Global News Digest

arXiv

TAPS: Target-Aware Prefix Tree Selection for Diffusion-Drafted Speculative Decoding

Title: TAPS: Target-Aware Prefix Tree Selection for Diffusion-Drafted Speculative Decoding

Original: arXiv:2606.00487v1 Announce Type: new Abstract: Using a diffusion model for parallel drafting is a promising approach for speculative decoding. By predicting tokens at multiple future positions in a single forward pass, diffusion drafters substantially reduce drafting latency. However, this shifts the bottleneck to verification: verifying a single sequence limits acceptance length, while verifying large draft trees incurs excessive target-model latency. We identify a key mismatch in existing draft-tree methods: existing diffusion-tree methods rank nodes by the marginal probability, ignoring that verification is prefix-conditioned. As a result, they may verify unreachable descendants of rejected prefixes, increasing latency with limited acceptance gains. To address this, we propose TAPS, a target-aware prefix selection method that turns diffusion marginals into path-conditioned acceptance estimates. TAPS then selects a compact prefix-closed subtree under a fixed verification budget, improving the acceptance-cost tradeoff rather than simply expanding the draft tree. Experiments across diverse datasets and model families demonstrate that TAPS achieves up to 7.9x lossless end-to-end speedup over vanilla autoregressive decoding, outperforming state-of-the-art DFlash and DDTree by 1.36x and 1.74x respectively. Our work is available at https://anonymous.4open.science/r/TAPS-EMNLP2026-53DD

Rewrite:

Abstract: Leveraging diffusion models for parallel drafting presents a compelling strategy for speculative decoding. These diffusion-based drafters significantly cut down drafting latency by forecasting tokens across various future positions within a single forward pass. Nevertheless, this efficiency gain relocates the primary bottleneck to the verification stage. Specifically, the verification of a single sequence restricts the length of accepted tokens, whereas the verification of extensive draft trees imposes a heavy computational load on the target model.

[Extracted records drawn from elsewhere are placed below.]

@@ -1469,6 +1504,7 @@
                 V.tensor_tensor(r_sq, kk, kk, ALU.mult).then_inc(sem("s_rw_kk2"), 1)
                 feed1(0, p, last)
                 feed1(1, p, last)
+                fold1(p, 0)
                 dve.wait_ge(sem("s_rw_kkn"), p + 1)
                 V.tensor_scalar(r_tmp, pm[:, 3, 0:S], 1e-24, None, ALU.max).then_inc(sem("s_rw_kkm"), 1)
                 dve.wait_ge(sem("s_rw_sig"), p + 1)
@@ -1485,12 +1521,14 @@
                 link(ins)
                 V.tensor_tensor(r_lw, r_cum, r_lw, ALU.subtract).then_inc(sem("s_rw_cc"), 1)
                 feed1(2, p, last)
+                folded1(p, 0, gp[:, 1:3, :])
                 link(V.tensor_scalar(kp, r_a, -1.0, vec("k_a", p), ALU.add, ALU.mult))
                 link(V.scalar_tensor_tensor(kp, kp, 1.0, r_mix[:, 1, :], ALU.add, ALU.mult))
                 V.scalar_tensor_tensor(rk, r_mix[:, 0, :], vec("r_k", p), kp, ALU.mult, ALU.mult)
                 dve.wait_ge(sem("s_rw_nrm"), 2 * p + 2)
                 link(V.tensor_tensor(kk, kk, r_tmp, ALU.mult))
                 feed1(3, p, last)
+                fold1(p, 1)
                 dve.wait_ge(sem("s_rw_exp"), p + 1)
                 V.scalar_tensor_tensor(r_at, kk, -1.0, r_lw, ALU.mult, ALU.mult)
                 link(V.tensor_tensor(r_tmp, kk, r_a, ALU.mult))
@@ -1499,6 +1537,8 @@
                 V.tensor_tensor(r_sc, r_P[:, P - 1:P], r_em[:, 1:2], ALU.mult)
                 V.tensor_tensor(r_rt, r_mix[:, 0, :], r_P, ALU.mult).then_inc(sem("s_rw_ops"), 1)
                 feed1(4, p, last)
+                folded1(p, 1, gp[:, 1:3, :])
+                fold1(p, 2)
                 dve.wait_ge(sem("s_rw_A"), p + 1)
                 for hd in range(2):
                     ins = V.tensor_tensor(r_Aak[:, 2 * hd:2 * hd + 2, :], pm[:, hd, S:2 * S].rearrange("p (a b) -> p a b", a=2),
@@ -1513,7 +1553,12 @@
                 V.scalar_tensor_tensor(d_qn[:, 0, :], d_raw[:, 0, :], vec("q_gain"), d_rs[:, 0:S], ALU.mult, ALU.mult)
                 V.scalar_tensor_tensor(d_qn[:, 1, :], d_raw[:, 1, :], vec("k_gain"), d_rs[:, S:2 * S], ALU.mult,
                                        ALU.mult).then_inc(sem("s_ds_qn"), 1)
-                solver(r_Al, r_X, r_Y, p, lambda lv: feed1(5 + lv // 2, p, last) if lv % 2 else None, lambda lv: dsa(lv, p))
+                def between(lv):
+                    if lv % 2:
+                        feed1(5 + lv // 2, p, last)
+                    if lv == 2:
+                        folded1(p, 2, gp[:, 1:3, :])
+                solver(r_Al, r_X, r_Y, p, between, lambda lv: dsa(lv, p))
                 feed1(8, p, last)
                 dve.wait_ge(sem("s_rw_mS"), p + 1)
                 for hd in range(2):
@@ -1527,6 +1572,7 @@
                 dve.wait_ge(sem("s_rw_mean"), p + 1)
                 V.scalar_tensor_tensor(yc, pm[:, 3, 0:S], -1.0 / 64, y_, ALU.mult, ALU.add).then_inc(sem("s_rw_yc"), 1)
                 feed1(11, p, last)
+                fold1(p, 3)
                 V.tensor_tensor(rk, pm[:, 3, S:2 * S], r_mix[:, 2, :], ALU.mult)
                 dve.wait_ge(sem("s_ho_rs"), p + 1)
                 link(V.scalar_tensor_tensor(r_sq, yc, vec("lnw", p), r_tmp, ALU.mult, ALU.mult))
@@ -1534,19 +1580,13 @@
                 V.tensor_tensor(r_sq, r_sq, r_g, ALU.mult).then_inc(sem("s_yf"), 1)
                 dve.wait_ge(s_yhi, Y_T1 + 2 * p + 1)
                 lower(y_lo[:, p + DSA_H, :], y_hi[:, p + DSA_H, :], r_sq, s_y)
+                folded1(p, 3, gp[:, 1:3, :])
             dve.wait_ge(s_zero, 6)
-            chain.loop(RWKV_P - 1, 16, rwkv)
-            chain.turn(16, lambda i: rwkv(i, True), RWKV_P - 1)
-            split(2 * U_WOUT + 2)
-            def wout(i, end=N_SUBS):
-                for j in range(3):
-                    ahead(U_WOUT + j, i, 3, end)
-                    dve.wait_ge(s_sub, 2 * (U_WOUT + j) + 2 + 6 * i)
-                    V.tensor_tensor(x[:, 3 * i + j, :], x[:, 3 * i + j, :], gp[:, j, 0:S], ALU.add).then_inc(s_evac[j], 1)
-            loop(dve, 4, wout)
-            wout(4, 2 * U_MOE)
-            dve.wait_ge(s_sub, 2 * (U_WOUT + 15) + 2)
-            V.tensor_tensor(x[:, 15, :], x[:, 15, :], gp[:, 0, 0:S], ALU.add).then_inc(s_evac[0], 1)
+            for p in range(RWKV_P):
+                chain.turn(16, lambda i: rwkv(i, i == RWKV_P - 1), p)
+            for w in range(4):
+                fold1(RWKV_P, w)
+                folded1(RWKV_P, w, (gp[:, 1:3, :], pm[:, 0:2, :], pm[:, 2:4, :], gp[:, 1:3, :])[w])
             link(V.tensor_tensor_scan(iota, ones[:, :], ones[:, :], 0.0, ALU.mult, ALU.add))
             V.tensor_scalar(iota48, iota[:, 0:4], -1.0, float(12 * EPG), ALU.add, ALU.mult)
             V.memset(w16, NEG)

We highlight a critical flaw in current draft-tree methodologies: existing diffusion-tree approaches prioritize nodes based on marginal probability, overlooking the fact that verification is inherently prefix-conditioned. Consequently, these methods often end up verifying descendants that cannot be reached if earlier prefixes are rejected, thereby inflating latency without proportional improvements in acceptance rates.

To resolve this issue, we introduce TAPS (Target-Aware Prefix Selection), a novel method that transforms diffusion marginals into acceptance estimates conditioned on the specific path taken. TAPS identifies a compact, prefix-closed subtree that adheres to a predefined verification budget. This approach optimizes the balance between acceptance rates and computational cost, rather than merely aiming to maximize the size of the draft tree.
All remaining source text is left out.